Stored data entries
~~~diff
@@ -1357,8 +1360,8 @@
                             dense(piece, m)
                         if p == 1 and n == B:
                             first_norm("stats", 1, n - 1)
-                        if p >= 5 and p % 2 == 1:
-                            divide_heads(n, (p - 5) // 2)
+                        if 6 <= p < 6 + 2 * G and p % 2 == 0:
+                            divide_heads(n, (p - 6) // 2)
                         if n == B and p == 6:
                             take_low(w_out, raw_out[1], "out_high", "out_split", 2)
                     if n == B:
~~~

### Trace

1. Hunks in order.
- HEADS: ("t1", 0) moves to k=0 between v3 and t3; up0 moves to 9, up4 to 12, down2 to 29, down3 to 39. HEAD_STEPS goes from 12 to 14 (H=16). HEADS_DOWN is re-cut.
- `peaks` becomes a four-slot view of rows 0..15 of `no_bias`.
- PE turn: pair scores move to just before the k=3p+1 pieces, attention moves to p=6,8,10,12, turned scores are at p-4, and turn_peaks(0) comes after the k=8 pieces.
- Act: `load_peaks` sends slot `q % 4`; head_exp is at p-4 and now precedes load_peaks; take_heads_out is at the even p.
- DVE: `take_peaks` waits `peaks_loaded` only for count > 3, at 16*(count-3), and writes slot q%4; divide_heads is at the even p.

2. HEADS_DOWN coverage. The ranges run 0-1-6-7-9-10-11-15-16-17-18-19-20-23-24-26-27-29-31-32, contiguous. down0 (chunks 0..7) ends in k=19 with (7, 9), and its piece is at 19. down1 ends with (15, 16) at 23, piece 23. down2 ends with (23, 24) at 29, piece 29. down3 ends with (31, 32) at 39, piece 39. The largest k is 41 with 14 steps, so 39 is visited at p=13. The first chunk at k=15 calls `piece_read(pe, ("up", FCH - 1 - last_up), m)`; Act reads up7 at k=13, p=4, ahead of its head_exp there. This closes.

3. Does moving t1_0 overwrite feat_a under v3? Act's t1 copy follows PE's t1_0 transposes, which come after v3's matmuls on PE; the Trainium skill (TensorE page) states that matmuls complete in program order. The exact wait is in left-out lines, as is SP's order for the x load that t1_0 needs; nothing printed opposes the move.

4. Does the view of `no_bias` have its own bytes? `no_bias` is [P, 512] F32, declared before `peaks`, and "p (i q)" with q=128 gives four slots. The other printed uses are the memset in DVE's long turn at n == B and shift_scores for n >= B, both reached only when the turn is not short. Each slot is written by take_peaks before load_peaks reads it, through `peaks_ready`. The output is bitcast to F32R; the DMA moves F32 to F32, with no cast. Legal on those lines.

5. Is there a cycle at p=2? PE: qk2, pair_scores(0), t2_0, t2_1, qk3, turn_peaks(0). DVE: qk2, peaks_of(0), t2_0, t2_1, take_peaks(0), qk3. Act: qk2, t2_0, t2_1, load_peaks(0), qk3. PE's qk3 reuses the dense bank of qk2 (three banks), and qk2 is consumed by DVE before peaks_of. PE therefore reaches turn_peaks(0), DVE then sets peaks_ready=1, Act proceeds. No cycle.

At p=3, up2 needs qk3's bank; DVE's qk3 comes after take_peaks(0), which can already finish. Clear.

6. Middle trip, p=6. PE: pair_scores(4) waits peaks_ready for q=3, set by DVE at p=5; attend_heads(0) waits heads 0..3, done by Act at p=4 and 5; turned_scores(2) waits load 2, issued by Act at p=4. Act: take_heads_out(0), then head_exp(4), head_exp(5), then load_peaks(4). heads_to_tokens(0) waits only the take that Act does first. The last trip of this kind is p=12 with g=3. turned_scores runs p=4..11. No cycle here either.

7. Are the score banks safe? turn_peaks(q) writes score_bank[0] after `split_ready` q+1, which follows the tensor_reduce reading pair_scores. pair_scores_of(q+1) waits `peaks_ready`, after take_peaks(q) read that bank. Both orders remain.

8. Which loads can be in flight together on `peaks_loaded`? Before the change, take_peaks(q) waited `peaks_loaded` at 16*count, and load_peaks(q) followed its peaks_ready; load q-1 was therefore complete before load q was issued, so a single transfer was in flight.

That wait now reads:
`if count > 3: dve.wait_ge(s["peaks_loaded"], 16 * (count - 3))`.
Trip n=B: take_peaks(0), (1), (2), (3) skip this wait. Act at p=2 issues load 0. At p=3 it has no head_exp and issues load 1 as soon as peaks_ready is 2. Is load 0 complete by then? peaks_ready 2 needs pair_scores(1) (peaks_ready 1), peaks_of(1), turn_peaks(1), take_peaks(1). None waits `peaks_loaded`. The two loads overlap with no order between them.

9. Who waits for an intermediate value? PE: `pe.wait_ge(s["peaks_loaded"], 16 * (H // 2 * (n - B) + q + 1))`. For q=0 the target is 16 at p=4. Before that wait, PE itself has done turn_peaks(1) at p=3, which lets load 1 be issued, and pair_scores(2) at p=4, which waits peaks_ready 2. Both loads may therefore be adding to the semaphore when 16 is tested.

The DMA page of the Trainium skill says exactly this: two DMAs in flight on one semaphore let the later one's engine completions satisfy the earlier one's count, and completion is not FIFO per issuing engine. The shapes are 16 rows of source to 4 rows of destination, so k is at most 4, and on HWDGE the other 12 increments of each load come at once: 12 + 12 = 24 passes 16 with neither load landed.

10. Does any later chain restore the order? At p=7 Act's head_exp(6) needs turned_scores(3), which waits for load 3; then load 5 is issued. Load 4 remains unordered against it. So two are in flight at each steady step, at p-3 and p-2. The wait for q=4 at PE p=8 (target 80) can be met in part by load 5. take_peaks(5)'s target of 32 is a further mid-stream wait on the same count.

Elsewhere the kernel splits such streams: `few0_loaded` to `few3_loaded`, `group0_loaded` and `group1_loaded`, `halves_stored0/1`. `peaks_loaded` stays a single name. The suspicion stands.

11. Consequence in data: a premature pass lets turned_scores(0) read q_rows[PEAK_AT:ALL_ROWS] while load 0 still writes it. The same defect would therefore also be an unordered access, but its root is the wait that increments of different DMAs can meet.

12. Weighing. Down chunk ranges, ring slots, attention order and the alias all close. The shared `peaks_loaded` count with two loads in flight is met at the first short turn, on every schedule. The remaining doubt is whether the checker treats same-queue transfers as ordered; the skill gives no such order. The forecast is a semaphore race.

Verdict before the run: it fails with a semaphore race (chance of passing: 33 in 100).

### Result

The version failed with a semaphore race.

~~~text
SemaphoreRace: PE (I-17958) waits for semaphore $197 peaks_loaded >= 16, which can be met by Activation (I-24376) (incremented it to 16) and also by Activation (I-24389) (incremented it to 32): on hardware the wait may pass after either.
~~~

• _Work task_: Each entry is to be given again, exactly as it stands.

• _Problem solution_:
~~~diff
@@ -1357,8 +1360,8 @@
                             dense(piece, m)
                         if p == 1 and n == B:
                             first_norm("stats", 1, n - 1)
-                        if p >= 5 and p % 2 == 1:
-                            divide_heads(n, (p - 5) // 2)
+                        if 6 <= p < 6 + 2 * G and p % 2 == 0:
+                            divide_heads(n, (p - 6) // 2)
                         if n == B and p == 6:
                             take_low(w_out, raw_out[1], "out_high", "out_split", 2)
                     if n == B:
~~~

### Trace

1. Hunks in order.
- HEADS: ("t1", 0) moves to k=0 between v3 and t3; up0 moves to 9, up4 to 12, down2 to 29, down3 to 39. HEAD_STEPS goes from 12 to 14 (H=16). HEADS_DOWN is re-cut.
- `peaks` becomes a four-slot view of rows 0..15 of `no_bias`.
- PE turn: pair scores move to just before the k=3p+1 pieces, attention moves to p=6,8,10,12, turned scores are at p-4, and turn_peaks(0) comes after the k=8 pieces.
- Act: `load_peaks` sends slot `q % 4`; head_exp is at p-4 and now precedes load_peaks; take_heads_out is at the even p.
- DVE: `take_peaks` waits `peaks_loaded` only for count > 3, at 16*(count-3), and writes slot q%4; divide_heads is at the even p.

2. HEADS_DOWN coverage. The ranges run 0-1-6-7-9-10-11-15-16-17-18-19-20-23-24-26-27-29-31-32, contiguous. down0 (chunks 0..7) ends in k=19 with (7, 9), and its piece is at 19. down1 ends with (15, 16) at 23, piece 23. down2 ends with (23, 24) at 29, piece 29. down3 ends with (31, 32) at 39, piece 39. The largest k is 41 with 14 steps, so 39 is visited at p=13. The first chunk at k=15 calls `piece_read(pe, ("up", FCH - 1 - last_up), m)`; Act reads up7 at k=13, p=4, ahead of its head_exp there. This closes.

3. Does moving t1_0 overwrite feat_a under v3? Act's t1 copy follows PE's t1_0 transposes, which come after v3's matmuls on PE; the Trainium skill (TensorE page) states that matmuls complete in program order. The exact wait is in left-out lines, as is SP's order for the x load that t1_0 needs; nothing printed opposes the move.

4. Does the view of `no_bias` have its own bytes? `no_bias` is [P, 512] F32, declared before `peaks`, and "p (i q)" with q=128 gives four slots. The other printed uses are the memset in DVE's long turn at n == B and shift_scores for n >= B, both reached only when the turn is not short. Each slot is written by take_peaks before load_peaks reads it, through `peaks_ready`. The output is bitcast to F32R; the DMA moves F32 to F32, with no cast. Legal on those lines.

5. Is there a cycle at p=2? PE: qk2, pair_scores(0), t2_0, t2_1, qk3, turn_peaks(0). DVE: qk2, peaks_of(0), t2_0, t2_1, take_peaks(0), qk3. Act: qk2, t2_0, t2_1, load_peaks(0), qk3. PE's qk3 reuses the dense bank of qk2 (three banks), and qk2 is consumed by DVE before peaks_of. PE therefore reaches turn_peaks(0), DVE then sets peaks_ready=1, Act proceeds. No cycle.

At p=3, up2 needs qk3's bank; DVE's qk3 comes after take_peaks(0), which can already finish. Clear.

6. Middle trip, p=6. PE: pair_scores(4) waits peaks_ready for q=3, set by DVE at p=5; attend_heads(0) waits heads 0..3, done by Act at p=4 and 5; turned_scores(2) waits load 2, issued by Act at p=4. Act: take_heads_out(0), then head_exp(4), head_exp(5), then load_peaks(4). heads_to_tokens(0) waits only the take that Act does first. The last trip of this kind is p=12 with g=3. turned_scores runs p=4..11. No cycle here either.

7. Are the score banks safe? turn_peaks(q) writes score_bank[0] after `split_ready` q+1, which follows the tensor_reduce reading pair_scores. pair_scores_of(q+1) waits `peaks_ready`, after take_peaks(q) read that bank. Both orders remain.

8. Which loads can be in flight together on `peaks_loaded`? Before the change, take_peaks(q) waited `peaks_loaded` at 16*count, and load_peaks(q) followed its peaks_ready; load q-1 was therefore complete before load q was issued, so a single transfer was in flight.

That wait now reads:
`if count > 3: dve.wait_ge(s["peaks_loaded"], 16 * (count - 3))`.
Trip n=B: take_peaks(0), (1), (2), (3) skip this wait. Act at p=2 issues load 0. At p=3 it has no head_exp and issues load 1 as soon as peaks_ready is 2. Is load 0 complete by then? peaks_ready 2 needs pair_scores(1) (peaks_ready 1), peaks_of(1), turn_peaks(1), take_peaks(1). None waits `peaks_loaded`. The two loads overlap with no order between them.

9. Who waits for an intermediate value? PE: `pe.wait_ge(s["peaks_loaded"], 16 * (H // 2 * (n - B) + q + 1))`. For q=0 the target is 16 at p=4. Before that wait, PE itself has done turn_peaks(1) at p=3, which lets load 1 be issued, and pair_scores(2) at p=4, which waits peaks_ready 2. Both loads may therefore be adding to the semaphore when 16 is tested.

The DMA page of the Trainium skill says exactly this: two DMAs in flight on one semaphore let the later one's engine completions satisfy the earlier one's count, and completion is not FIFO per issuing engine. The shapes are 16 rows of source to 4 rows of destination, so k is at most 4, and on HWDGE the other 12 increments of each load come at once: 12 + 12 = 24 passes 16 with neither load landed.

10. Does any later chain restore the order? At p=7 Act's head_exp(6) needs turned_scores(3), which waits for load 3; then load 5 is issued. Load 4 remains unordered against it. So two are in flight at each steady step, at p-3 and p-2. The wait for q=4 at PE p=8 (target 80) can be met in part by load 5. take_peaks(5)'s target of 32 is a further mid-stream wait on the same count.

Elsewhere the kernel splits such streams: `few0_loaded` to `few3_loaded`, `group0_loaded` and `group1_loaded`, `halves_stored0/1`. `peaks_loaded` stays a single name. The suspicion stands.

11. Consequence in data: a premature pass lets turned_scores(0) read q_rows[PEAK_AT:ALL_ROWS] while load 0 still writes it. The same defect would therefore also be an unordered access, but its root is the wait that increments of different DMAs can meet.

12. Weighing. Down chunk ranges, ring slots, attention order and the alias all close. The shared `peaks_loaded` count with two loads in flight is met at the first short turn, on every schedule. The remaining doubt is whether the checker treats same-queue transfers as ordered; the skill gives no such order. The forecast is a semaphore race.

Verdict before the run: it fails with a semaphore race (chance of passing: 33 in 100).

### Result

The version failed with a semaphore race.

~~~text
SemaphoreRace: PE (I-17958) waits for semaphore $197 peaks_loaded >= 16, which can be met by Activation (I-24376) (incremented it to 16) and also by Activation (I-24389) (incremented it to 32): on hardware the wait may pass after either.
~~~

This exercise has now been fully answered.